22 minutes total exposure, Click to enlarge. 10-inch f/6 reflector and Starlight Express SXV-H9 camera


Here's another CCD image from Anthony Ayiomamitis of the quasar.

Sunday, October 05, 2008

I showed some RAS folks how to use the CCD camera last night. We couldn't get the drivers installed on the new laptop, despite tweaking the INF files to identify the USB device (at least in Windows, when you first connect a USB device, the device sends an ID number down, and Windows looks in the INFs to locate the driver). Unfortunately the manufacturer of the Starlight Xpress SXV-H9 camera changed the camera and the driver without changing the name or offering the old driver for download--the result is old camera owners can't get it working at all. Having to ask for the driver when it could just be on a website someone is really dumb.

Anyways, we got the camera working on the ancient soon to die laptop (94MB of RAM!) and took this 3 minute (12x 15sec) exposure of the Dumbbell Nebula. Enjoy.

Dumbbell Nebula M27

Thursday, August 14, 2008

When in doubt, blame the instrument: It wasn't the lightning.

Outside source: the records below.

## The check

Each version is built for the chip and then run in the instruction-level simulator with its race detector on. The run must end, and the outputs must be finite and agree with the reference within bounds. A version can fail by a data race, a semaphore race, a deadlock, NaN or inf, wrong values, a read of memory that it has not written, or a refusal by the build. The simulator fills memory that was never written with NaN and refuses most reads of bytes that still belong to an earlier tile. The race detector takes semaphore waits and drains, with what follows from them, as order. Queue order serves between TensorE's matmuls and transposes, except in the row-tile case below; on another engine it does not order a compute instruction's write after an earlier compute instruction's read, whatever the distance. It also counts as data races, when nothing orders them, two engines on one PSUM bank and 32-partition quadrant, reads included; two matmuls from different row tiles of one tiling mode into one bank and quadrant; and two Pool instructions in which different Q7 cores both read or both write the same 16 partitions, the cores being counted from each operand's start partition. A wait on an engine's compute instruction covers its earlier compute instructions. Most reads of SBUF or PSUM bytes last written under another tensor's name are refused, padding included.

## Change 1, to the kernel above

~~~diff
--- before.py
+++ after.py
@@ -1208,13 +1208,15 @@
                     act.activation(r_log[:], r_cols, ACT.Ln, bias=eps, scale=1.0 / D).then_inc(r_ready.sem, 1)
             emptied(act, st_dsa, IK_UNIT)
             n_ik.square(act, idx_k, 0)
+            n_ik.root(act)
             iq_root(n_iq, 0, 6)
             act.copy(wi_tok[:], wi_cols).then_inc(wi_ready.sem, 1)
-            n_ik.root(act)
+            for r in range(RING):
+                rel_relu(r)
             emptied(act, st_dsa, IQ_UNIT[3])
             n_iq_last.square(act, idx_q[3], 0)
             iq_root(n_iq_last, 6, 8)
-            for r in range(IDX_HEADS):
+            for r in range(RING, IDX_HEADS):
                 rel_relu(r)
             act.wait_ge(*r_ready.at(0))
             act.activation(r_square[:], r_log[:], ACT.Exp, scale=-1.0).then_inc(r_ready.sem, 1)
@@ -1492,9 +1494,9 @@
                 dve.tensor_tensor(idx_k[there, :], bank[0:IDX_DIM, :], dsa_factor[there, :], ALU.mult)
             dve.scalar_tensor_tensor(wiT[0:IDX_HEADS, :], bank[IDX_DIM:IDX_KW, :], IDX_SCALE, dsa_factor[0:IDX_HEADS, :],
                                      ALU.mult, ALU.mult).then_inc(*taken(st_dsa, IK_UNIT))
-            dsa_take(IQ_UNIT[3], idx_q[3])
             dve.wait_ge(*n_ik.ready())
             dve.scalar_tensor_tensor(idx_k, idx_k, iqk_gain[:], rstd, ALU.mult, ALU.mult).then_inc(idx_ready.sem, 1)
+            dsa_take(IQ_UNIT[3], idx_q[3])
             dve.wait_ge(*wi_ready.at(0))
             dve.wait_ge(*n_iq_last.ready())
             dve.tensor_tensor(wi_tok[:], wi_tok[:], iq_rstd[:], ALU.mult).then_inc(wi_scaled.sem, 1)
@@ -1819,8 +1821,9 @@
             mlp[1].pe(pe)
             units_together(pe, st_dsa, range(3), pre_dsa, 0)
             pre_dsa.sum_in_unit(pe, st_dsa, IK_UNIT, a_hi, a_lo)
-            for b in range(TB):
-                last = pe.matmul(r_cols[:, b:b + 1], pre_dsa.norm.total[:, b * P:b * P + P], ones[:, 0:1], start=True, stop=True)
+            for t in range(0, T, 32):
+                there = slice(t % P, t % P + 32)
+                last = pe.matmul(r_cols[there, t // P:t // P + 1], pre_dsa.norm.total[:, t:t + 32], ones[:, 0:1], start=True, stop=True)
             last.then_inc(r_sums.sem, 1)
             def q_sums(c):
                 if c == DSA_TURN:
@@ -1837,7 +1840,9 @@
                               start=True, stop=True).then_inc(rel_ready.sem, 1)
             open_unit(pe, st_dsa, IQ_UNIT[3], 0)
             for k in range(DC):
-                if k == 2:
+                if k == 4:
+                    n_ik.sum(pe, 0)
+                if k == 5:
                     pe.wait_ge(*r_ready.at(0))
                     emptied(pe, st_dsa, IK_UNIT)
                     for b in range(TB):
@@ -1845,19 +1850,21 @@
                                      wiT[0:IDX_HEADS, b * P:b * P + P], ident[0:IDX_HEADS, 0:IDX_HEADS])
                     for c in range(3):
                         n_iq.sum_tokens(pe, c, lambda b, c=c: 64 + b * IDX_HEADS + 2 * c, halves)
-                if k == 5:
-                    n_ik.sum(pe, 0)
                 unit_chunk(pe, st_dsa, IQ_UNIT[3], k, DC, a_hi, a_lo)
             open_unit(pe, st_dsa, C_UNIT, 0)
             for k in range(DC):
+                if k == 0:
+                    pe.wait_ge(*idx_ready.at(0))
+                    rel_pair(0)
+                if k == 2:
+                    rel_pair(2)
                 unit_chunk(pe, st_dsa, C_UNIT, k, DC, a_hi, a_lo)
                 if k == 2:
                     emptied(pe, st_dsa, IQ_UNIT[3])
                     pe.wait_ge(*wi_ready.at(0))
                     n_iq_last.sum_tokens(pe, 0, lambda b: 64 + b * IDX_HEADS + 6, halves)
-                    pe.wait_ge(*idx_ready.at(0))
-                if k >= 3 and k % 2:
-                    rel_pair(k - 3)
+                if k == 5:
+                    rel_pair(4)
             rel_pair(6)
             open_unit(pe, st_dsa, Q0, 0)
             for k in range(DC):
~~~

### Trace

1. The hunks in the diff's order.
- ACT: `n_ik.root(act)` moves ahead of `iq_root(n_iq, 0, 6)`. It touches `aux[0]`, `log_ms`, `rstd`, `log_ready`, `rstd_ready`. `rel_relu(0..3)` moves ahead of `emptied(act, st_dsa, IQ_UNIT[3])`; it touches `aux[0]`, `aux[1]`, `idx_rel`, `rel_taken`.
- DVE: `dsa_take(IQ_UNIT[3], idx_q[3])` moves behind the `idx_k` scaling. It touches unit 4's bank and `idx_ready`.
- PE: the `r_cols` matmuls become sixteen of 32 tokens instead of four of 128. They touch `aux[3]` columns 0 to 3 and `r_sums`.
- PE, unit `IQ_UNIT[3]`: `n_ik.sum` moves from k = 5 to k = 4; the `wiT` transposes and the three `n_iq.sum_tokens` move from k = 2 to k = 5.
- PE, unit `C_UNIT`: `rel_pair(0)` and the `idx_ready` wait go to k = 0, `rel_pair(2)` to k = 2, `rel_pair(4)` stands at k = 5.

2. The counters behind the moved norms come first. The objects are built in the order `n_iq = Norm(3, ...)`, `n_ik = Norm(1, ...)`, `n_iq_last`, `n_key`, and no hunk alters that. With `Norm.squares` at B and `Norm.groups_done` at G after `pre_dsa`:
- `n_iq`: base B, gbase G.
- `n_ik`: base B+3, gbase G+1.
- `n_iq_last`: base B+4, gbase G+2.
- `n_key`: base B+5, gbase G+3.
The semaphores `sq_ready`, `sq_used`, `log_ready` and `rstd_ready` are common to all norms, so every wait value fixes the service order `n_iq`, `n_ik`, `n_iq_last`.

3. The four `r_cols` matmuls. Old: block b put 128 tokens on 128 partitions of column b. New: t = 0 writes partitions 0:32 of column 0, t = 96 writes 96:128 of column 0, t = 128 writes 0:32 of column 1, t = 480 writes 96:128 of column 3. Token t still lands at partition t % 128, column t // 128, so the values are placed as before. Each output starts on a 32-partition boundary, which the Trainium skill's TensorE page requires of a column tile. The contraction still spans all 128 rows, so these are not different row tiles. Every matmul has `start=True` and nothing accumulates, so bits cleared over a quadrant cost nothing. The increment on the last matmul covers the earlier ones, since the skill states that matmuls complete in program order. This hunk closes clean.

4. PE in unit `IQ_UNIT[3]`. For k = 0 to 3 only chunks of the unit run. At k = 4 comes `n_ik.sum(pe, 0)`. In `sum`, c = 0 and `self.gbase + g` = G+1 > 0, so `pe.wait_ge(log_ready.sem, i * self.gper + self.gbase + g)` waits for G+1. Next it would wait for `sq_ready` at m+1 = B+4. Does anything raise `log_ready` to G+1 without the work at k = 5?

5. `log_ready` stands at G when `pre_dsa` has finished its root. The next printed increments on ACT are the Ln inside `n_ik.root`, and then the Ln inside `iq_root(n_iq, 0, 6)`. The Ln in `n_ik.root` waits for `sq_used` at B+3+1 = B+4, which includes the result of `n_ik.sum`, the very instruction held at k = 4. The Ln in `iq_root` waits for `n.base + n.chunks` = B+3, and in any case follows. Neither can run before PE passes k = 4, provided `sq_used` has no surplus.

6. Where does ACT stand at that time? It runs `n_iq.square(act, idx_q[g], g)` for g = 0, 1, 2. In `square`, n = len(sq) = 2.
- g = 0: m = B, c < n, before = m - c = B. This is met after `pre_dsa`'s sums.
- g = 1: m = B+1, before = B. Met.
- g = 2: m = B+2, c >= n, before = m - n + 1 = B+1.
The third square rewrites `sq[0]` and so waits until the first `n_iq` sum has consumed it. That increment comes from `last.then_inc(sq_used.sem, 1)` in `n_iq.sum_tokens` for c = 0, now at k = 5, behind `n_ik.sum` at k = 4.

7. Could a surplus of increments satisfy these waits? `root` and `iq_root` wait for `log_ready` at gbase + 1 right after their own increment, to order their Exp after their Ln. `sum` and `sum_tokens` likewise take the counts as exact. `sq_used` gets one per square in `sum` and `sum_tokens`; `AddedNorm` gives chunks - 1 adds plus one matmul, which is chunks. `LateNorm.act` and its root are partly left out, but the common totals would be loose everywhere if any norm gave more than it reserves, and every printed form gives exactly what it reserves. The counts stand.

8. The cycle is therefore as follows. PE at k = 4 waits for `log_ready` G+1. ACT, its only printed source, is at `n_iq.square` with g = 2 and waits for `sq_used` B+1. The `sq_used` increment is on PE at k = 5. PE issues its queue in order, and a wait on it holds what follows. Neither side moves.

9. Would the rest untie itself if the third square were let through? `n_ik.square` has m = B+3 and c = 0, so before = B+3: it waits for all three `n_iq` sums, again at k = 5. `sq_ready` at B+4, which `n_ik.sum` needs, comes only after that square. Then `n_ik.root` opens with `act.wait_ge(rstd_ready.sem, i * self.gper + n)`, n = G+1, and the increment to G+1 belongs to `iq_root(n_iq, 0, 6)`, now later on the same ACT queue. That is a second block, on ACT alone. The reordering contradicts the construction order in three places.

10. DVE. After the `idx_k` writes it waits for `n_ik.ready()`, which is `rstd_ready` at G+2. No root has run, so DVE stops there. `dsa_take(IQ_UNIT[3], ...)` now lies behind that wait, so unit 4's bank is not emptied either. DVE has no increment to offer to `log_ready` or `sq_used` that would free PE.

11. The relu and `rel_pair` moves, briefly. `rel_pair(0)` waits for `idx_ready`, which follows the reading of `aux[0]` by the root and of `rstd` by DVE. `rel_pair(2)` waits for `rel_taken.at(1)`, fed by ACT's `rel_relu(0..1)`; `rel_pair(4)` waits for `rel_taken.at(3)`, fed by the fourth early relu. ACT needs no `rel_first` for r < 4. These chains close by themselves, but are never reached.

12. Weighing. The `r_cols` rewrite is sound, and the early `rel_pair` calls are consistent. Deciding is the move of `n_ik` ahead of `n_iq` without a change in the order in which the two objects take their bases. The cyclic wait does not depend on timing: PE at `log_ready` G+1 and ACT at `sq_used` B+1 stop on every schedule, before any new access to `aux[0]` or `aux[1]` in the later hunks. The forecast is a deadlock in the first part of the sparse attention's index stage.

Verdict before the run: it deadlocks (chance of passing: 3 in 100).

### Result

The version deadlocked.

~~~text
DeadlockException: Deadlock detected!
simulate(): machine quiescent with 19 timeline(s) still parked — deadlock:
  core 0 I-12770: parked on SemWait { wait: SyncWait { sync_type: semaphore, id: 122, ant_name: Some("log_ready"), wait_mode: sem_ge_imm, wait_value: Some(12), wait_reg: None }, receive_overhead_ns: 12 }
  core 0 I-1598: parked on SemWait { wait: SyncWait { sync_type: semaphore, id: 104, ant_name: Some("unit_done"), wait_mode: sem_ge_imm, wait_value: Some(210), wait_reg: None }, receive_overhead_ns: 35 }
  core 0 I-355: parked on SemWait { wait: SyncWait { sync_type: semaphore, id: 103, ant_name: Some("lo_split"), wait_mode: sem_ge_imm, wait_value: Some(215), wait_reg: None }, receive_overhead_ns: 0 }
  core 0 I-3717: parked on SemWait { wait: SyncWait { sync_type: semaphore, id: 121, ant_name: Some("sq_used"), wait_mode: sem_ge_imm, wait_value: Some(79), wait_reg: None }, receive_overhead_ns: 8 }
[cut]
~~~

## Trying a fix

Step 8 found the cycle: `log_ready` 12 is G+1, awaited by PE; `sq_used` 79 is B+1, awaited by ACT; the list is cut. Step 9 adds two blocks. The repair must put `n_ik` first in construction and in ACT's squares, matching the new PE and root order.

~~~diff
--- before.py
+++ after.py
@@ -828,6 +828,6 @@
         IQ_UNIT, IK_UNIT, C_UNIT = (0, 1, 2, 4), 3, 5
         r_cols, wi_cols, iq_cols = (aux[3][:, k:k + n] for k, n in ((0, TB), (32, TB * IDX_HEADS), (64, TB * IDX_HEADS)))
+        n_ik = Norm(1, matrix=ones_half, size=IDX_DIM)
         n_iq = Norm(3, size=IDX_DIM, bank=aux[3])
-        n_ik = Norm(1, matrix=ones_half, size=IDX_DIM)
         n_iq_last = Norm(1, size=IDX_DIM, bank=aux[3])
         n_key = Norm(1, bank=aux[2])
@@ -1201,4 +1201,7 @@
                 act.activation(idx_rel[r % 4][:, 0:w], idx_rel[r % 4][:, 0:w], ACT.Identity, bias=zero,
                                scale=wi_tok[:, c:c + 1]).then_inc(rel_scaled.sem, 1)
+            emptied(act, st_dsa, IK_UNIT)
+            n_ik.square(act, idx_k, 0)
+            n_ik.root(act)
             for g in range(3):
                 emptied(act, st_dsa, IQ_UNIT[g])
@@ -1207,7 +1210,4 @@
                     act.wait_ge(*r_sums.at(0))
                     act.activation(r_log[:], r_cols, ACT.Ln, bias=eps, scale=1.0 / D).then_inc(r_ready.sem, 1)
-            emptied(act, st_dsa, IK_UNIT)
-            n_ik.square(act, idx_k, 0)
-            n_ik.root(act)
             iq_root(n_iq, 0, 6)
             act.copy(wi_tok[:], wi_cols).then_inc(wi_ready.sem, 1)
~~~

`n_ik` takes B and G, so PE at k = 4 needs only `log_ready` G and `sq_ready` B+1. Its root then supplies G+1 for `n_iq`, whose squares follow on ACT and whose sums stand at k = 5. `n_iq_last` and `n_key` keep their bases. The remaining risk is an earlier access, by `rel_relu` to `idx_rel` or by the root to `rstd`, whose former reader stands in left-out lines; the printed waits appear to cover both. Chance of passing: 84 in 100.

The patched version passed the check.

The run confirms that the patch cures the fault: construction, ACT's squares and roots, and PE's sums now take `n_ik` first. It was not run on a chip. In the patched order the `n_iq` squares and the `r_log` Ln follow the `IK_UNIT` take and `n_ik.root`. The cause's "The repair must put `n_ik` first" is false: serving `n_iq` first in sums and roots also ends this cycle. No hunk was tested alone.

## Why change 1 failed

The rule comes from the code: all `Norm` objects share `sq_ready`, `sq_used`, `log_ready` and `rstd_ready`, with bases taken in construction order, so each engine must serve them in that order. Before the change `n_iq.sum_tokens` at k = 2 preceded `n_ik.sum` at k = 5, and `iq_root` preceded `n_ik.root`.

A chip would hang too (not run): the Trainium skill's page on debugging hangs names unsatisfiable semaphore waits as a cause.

The WGN Weather blog shows a video from Bucktown of the intense thunderstorm of August 6th here: http://blogs.trb.com/news/weather/weblog/wgnweather/2008/08/incredible_viewer_video.html, but they claim that the nearby lightning strike at the end of the video actually produced arcing close to the camera. That wasn't the case. The "arcing" is actually an artifact of the CCD sensor in the video camera. To understand what's going on, you'll have to deal a little bit with the physics of CCDs. In silicon, incoming photons will excite electrons out of a lower energy state and into the "conduction" band where it can then migrate through the material. You can call this liberating the electron. In a CCD control voltages create zones where these freed electrons are trapped in the silicon until they are moved out and measured. Those zones are best known as pixels. Depending on the type of CCD, when the exposure is over, the electrons are moved pixel by pixel in columns to be read.

SOHO LASCO Venus
Intensely bright sources of light will produce so many electrons that they will overwhelm the control voltage and flood out of the pixel and into the surrounding pixels and circuitry, producing spurious effects. You've probably seen these effects -- it starts showing up at 1:57 in the Yeah Yeah Yeahs video for Maps for example, or in the SOHO image above (it's Venus doing the blooming).
In this case the electrons flow out and down the columns that the electrons would normally be read. The Sun is a great source of column bleeding in a lot of videos online: see this one, for instance. Or bright stars--here is a weak version (it's the faint vertical column, not the diagonal streaks):
Arcturus

Since it's difficult to control all the sources of light in any possible photo scene, the CCD manufacturers have ways of trying to mitigate the overflowing electrons. One technique is to put drainage canals around the pixels and dump the electrons. This is good, but the extra space for drainage costs you some light sensitivity and light measuring accuracy.

moon
Another problem can develop while you are moving the electrons off the CCD to be measured--if you have a shutterless camera, then light is still hitting all the pixels and can still cause overflow problems. One technique (used a lot for video cameras, at least in the old days) is to make the CCD twice as big with half of the chip covered up. At the end of the exposure you quickly move the electrons in the lit part over to the dark part and then leisurely read them out. This helps, but you can still have those overflowing electrons come down into your dark area.

So, in the lightning video, you can see that the extremely bright strike produces too many electrons in the CCD of the camera, and they flow 1. into the dark frame-transfer area and 2. down the columns (the vertical bleeds).
You can see at least one of these effects in some of the other strikes in the video.